Top of Record extracts

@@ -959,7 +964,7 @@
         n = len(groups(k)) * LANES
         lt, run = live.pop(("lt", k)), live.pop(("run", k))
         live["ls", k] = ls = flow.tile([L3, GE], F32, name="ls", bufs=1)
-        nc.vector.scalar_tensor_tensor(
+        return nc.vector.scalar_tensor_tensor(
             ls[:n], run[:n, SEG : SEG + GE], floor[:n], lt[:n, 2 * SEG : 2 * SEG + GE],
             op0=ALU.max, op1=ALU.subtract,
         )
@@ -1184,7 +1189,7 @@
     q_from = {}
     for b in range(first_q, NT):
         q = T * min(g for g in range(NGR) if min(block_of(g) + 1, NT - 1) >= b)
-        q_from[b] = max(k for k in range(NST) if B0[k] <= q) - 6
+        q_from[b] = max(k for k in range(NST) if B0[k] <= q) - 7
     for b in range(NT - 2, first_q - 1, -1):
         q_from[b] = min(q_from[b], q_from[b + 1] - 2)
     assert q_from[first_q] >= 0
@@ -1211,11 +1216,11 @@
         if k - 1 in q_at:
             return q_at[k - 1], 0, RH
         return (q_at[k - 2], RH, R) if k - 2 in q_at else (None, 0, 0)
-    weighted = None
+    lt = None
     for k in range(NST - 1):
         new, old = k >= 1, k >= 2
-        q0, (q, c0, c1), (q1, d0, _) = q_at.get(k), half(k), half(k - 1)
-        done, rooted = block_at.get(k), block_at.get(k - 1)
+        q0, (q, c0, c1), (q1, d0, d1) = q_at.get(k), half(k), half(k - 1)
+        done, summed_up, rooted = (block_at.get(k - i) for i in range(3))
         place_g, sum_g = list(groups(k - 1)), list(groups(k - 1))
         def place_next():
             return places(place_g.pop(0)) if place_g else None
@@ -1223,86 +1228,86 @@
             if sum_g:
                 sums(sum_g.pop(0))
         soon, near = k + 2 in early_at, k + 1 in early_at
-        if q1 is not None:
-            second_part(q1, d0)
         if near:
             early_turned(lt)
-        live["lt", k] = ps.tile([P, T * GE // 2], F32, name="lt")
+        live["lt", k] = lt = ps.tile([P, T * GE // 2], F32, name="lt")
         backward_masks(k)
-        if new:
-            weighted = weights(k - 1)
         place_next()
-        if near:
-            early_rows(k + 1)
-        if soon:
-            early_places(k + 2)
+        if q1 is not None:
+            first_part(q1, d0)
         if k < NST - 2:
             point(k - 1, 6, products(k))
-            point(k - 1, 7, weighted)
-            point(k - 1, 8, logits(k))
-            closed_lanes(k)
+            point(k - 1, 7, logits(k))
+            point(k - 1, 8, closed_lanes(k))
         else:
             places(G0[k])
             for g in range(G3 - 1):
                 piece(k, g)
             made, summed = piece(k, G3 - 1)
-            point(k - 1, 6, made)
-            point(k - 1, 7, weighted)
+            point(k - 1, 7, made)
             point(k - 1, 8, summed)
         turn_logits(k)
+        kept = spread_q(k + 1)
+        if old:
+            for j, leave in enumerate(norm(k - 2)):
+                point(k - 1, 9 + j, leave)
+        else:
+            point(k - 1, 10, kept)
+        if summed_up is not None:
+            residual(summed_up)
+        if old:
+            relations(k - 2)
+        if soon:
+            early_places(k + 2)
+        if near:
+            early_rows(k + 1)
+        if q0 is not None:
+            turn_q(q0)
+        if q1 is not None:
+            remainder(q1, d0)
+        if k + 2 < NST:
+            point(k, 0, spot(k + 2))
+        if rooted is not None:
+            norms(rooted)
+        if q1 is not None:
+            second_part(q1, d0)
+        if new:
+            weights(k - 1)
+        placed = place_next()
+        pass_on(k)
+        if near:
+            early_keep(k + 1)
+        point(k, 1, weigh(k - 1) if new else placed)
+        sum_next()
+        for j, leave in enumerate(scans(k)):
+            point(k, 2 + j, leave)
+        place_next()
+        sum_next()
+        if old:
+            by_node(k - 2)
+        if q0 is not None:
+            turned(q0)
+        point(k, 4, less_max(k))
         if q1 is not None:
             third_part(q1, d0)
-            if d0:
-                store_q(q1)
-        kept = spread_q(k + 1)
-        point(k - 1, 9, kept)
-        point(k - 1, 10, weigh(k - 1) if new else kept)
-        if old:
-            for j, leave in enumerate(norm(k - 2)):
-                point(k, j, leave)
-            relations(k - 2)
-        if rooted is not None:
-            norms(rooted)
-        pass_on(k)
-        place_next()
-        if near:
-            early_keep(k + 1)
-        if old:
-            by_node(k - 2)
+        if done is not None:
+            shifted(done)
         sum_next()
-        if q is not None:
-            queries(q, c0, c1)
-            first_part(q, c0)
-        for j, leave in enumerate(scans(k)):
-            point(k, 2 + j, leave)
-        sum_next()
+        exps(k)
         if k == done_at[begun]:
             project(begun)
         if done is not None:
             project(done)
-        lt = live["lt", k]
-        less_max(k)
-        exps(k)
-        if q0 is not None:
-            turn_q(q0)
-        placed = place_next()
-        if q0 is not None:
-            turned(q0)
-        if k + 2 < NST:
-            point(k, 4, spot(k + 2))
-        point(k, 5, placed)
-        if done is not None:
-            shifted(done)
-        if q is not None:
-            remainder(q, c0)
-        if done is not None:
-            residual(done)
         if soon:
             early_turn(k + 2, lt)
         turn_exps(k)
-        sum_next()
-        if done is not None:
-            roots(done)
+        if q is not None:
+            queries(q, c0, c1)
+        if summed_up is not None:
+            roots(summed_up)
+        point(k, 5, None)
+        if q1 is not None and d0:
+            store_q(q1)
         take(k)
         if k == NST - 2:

Bottom of Record extracts

• _Work request_: Reproduce word for word the material above, beginning with the line that contains "-1184,7 +1189,7 @@" and ending with the line that contains "for g in range(G3".

• _Solved problem_:
@@ -1184,7 +1189,7 @@
     q_from = {}
     for b in range(first_q, NT):
         q = T * min(g for g in range(NGR) if min(block_of(g) + 1, NT - 1) >= b)
-        q_from[b] = max(k for k in range(NST) if B0[k] <= q) - 6
+        q_from[b] = max(k for k in range(NST) if B0[k] <= q) - 7
     for b in range(NT - 2, first_q - 1, -1):
         q_from[b] = min(q_from[b], q_from[b + 1] - 2)
     assert q_from[first_q] >= 0
@@ -1211,11 +1216,11 @@
         if k - 1 in q_at:
             return q_at[k - 1], 0, RH
         return (q_at[k - 2], RH, R) if k - 2 in q_at else (None, 0, 0)
-    weighted = None
+    lt = None
     for k in range(NST - 1):
         new, old = k >= 1, k >= 2
-        q0, (q, c0, c1), (q1, d0, _) = q_at.get(k), half(k), half(k - 1)
-        done, rooted = block_at.get(k), block_at.get(k - 1)
+        q0, (q, c0, c1), (q1, d0, d1) = q_at.get(k), half(k), half(k - 1)
+        done, summed_up, rooted = (block_at.get(k - i) for i in range(3))
         place_g, sum_g = list(groups(k - 1)), list(groups(k - 1))
         def place_next():
             return places(place_g.pop(0)) if place_g else None
@@ -1223,86 +1228,86 @@
             if sum_g:
                 sums(sum_g.pop(0))
         soon, near = k + 2 in early_at, k + 1 in early_at
-        if q1 is not None:
-            second_part(q1, d0)
         if near:
             early_turned(lt)
-        live["lt", k] = ps.tile([P, T * GE // 2], F32, name="lt")
+        live["lt", k] = lt = ps.tile([P, T * GE // 2], F32, name="lt")
         backward_masks(k)
-        if new:
-            weighted = weights(k - 1)
         place_next()
-        if near:
-            early_rows(k + 1)
-        if soon:
-            early_places(k + 2)
+        if q1 is not None:
+            first_part(q1, d0)
         if k < NST - 2:
             point(k - 1, 6, products(k))
-            point(k - 1, 7, weighted)
-            point(k - 1, 8, logits(k))
-            closed_lanes(k)
+            point(k - 1, 7, logits(k))
+            point(k - 1, 8, closed_lanes(k))
         else:
             places(G0[k])
             for g in range(G3 - 1):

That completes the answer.